Story Time
- Author: Edward Bloor
- Language: English
- Genre: dark comedy, satire
- Publisher: Harcourt Books
- Publication date: 2001
- Publication place: United States
- Media type: Print (hardback & paperback)
- ISBN: 0-439-26686-6
- OCLC: 50960637

= Story Time (novel) =

Book by Edward Bloor

Story Time is a satirical young adult novel by Edward Bloor about the state of education in the United States, published in 2001.

==Plot summary==

When the school district of Whittaker Magnet School expands to cover Kate and George's duplex, they are forced to go to the frightening school, which is suspected to house a demon that resides in one of its books. But as the First Lady of the United States is expected to visit the school, the vengeful demon causes more deaths and accidents. It's up to Kate and George to stop them. The cast of characters includes the spoiled Swiss milkmaid incarnation Heidi, her doting mother Cornelia and her stern glory-minded husband Dr.

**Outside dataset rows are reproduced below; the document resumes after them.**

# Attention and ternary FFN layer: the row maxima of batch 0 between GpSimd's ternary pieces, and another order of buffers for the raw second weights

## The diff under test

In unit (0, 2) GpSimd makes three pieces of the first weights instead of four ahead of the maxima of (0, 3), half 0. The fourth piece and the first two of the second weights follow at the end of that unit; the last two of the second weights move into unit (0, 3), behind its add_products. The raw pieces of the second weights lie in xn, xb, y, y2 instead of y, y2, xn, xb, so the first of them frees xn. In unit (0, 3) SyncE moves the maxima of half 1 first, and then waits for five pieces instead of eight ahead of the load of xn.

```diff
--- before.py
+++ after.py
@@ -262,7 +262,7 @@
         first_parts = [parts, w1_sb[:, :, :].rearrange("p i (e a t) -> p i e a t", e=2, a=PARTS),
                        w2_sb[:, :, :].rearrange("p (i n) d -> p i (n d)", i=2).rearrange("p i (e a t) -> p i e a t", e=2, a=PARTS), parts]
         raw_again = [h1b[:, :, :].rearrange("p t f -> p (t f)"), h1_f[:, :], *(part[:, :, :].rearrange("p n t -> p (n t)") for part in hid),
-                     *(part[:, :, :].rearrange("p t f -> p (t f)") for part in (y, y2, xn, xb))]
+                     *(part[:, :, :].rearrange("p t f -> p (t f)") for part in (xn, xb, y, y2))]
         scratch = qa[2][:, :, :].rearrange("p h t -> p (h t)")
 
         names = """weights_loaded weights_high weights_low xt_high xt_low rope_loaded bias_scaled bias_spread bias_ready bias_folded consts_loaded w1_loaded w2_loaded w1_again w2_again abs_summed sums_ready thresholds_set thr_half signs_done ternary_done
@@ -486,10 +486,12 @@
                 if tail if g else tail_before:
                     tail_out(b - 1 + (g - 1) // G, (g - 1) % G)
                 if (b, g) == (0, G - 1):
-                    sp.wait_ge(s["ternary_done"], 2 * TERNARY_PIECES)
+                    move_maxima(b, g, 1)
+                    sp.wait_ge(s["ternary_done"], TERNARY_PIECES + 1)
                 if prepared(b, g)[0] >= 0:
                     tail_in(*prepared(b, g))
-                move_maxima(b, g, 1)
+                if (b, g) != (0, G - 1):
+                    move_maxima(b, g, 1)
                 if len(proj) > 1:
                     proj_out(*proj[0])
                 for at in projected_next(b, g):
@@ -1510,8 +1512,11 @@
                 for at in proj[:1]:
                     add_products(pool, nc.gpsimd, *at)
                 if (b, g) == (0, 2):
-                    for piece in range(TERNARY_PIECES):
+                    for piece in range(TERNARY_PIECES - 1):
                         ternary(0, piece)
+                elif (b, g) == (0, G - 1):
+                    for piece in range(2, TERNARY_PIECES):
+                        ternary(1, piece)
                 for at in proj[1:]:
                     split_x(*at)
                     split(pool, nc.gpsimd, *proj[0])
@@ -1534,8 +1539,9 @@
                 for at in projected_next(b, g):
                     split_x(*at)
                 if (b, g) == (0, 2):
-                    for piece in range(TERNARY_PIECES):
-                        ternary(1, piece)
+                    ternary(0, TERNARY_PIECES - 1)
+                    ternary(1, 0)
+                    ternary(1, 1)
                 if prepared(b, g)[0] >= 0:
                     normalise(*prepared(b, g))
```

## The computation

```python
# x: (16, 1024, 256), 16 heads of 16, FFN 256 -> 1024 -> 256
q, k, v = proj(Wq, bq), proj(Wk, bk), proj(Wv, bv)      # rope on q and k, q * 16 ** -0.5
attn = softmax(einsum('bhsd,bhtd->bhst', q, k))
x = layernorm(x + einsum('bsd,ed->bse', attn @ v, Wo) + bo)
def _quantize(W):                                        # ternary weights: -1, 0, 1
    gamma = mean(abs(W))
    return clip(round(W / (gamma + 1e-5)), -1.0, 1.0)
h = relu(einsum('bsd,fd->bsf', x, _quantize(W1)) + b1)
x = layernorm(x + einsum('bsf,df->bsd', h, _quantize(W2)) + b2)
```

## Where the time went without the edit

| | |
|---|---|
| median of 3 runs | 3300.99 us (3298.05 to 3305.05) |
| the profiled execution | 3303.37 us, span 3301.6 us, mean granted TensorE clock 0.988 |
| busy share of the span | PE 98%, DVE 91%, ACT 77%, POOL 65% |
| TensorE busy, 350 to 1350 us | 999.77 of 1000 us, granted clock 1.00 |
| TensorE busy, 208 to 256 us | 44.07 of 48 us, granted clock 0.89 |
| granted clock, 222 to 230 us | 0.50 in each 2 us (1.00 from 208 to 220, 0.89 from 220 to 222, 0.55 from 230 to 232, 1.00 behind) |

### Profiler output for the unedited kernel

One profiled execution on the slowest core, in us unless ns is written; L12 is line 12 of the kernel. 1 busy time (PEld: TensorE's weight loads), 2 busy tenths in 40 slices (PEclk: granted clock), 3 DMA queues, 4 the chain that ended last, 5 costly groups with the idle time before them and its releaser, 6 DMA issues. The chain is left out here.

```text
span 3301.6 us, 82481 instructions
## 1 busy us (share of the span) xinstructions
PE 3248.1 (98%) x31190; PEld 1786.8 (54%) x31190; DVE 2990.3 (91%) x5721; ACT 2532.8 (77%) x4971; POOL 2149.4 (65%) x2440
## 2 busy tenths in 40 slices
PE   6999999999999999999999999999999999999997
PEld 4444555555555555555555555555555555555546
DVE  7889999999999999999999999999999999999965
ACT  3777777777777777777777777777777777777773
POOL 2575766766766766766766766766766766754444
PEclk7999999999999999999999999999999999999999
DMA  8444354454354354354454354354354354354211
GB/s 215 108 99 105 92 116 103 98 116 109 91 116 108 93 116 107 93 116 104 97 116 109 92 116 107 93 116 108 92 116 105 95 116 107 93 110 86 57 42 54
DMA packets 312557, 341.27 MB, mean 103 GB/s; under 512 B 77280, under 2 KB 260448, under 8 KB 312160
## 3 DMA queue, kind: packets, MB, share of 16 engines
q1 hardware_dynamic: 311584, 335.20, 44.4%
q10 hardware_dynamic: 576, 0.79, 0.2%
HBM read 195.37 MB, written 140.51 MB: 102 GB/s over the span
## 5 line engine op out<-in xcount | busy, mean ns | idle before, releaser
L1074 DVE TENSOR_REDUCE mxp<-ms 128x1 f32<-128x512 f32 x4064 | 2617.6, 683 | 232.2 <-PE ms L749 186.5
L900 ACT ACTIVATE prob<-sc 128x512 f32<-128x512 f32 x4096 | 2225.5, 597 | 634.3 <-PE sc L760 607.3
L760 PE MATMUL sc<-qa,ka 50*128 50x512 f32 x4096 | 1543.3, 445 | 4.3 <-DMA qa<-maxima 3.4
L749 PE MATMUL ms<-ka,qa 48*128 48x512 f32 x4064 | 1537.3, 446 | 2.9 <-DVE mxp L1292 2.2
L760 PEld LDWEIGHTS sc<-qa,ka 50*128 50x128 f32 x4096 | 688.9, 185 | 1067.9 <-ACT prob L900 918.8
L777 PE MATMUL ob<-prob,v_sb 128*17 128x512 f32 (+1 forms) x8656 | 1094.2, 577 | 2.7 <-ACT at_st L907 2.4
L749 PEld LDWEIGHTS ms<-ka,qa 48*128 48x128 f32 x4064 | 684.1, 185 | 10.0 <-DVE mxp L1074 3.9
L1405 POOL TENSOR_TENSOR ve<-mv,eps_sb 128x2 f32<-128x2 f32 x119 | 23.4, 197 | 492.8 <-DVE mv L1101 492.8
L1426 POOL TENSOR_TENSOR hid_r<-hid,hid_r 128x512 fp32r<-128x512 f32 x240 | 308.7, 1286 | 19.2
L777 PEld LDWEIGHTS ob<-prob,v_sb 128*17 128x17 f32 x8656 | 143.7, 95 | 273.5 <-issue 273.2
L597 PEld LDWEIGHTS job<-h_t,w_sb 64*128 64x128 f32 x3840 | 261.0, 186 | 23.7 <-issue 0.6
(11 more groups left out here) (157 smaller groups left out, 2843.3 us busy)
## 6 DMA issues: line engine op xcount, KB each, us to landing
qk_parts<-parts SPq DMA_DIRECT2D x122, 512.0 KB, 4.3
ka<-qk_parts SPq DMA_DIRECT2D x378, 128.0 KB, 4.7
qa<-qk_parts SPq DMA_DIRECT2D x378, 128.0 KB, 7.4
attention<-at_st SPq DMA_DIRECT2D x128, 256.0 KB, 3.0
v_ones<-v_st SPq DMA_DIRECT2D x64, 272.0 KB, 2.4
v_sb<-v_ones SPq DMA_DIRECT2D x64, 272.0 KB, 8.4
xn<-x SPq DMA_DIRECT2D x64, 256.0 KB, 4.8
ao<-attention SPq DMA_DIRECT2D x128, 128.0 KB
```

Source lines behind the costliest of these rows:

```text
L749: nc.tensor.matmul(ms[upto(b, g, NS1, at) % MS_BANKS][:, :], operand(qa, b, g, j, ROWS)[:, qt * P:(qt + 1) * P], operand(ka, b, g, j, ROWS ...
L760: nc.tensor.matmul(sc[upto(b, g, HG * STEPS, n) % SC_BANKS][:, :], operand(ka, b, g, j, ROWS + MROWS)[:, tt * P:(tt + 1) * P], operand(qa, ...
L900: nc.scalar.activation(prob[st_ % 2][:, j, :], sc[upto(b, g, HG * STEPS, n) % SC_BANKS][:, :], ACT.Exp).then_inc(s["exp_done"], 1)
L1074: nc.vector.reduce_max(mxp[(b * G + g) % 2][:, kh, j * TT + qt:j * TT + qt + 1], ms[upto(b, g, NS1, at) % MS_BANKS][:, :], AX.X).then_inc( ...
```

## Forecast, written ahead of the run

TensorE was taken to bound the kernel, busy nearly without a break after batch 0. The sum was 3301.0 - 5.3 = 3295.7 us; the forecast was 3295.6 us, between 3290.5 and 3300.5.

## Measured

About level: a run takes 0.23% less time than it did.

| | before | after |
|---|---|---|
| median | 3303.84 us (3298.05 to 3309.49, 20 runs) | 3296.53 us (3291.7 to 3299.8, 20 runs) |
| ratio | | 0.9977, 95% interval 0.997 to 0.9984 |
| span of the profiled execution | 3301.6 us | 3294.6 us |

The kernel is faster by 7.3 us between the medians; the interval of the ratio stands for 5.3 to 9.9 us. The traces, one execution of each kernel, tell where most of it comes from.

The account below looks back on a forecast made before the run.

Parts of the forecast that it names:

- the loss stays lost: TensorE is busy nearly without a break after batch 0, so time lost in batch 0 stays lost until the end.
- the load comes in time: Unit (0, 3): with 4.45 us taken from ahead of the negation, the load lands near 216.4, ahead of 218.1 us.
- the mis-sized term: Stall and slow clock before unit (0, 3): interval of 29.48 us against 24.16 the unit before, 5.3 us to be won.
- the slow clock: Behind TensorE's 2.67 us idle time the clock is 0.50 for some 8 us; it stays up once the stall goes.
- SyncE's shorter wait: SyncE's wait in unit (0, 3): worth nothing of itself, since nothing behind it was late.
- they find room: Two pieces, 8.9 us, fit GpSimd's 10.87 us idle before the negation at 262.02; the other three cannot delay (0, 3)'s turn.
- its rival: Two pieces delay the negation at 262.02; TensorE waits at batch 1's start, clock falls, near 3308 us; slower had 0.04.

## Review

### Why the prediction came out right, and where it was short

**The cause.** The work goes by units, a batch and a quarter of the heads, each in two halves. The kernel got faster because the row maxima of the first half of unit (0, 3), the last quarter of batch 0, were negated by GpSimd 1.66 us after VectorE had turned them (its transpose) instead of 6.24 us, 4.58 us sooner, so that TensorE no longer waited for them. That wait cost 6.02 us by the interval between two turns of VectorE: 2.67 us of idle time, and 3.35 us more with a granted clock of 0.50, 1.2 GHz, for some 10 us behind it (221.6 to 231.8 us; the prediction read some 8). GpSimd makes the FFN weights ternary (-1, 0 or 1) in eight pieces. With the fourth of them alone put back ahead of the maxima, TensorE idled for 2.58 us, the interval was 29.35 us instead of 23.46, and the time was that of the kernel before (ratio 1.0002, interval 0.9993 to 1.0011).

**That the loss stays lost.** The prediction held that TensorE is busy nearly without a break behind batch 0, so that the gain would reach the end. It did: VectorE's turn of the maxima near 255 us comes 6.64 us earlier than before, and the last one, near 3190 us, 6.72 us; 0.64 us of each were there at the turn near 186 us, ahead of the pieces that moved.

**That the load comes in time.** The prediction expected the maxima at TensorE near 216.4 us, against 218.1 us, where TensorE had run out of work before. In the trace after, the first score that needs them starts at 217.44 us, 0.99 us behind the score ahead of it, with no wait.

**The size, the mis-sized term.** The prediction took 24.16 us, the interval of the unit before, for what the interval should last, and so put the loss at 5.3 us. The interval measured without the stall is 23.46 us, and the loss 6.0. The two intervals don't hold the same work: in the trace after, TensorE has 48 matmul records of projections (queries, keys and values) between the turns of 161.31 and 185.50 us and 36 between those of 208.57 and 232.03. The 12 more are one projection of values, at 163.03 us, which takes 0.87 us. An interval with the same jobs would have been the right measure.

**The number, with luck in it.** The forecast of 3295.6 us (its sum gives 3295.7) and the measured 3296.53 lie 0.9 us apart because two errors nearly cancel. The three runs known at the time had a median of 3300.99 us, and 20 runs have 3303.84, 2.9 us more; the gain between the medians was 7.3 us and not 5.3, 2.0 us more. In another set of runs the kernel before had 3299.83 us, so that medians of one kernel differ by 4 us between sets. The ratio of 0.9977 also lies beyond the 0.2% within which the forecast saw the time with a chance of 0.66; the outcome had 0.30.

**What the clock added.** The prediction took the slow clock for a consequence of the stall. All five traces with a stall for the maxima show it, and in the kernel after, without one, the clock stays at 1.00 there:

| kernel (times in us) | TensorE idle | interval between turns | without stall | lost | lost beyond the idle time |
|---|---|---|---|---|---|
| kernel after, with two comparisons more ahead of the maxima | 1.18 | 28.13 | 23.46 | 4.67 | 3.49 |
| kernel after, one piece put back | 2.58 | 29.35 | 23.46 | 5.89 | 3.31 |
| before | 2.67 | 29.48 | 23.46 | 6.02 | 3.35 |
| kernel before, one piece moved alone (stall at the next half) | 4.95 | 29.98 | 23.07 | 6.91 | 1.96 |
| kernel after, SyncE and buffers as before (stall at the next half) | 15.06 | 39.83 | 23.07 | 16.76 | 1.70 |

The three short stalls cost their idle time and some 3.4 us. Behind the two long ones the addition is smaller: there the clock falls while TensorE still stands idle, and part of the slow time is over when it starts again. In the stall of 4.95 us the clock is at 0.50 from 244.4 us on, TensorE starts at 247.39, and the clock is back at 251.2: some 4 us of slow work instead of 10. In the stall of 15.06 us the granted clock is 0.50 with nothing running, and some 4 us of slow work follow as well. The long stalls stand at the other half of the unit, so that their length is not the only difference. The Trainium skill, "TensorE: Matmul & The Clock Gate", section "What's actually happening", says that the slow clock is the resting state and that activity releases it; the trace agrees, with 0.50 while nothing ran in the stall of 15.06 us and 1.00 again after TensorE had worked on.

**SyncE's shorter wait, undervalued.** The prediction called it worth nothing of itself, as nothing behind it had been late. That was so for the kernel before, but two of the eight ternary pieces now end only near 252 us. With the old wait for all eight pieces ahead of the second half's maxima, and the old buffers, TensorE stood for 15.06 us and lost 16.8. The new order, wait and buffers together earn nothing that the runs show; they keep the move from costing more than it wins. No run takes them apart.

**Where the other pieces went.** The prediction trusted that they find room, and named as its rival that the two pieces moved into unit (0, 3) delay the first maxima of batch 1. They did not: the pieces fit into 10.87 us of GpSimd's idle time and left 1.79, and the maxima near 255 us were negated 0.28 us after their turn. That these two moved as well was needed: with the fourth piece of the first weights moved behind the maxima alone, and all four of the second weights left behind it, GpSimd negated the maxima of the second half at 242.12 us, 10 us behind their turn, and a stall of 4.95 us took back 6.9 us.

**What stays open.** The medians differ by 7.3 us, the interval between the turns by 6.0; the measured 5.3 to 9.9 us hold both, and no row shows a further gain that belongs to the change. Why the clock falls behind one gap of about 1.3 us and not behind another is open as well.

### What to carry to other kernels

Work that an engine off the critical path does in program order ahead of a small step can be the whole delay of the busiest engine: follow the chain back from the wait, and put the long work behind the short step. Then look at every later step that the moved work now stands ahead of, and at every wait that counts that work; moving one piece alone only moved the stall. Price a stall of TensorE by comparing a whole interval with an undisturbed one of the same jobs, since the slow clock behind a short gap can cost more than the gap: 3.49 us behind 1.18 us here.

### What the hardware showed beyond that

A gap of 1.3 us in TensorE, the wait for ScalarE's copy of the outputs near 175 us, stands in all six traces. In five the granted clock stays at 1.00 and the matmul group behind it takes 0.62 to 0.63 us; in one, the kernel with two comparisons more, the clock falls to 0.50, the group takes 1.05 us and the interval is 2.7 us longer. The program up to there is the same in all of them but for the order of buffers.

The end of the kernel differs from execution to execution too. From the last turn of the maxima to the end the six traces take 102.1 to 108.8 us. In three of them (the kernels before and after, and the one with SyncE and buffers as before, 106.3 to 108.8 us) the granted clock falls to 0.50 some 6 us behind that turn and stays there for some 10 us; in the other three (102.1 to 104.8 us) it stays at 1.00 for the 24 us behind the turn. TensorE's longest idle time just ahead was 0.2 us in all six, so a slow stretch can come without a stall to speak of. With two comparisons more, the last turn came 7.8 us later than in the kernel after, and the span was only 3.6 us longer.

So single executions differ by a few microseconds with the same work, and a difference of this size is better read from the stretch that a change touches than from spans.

Austin, her brother Whit, Kate's not-so-secret unwanted admirer who touches Kate inappropriately, and Pogo, a librarian who can only speak in nursery rhymes.

==Reviews==
Carlie Webber of Teenreads.com gave the book a positive review, saying that "Fans of Edward Bloor's quirky settings, self-sufficient characters and strange-but-nearly-possible conspiracies will find this story enjoyable and thought provoking."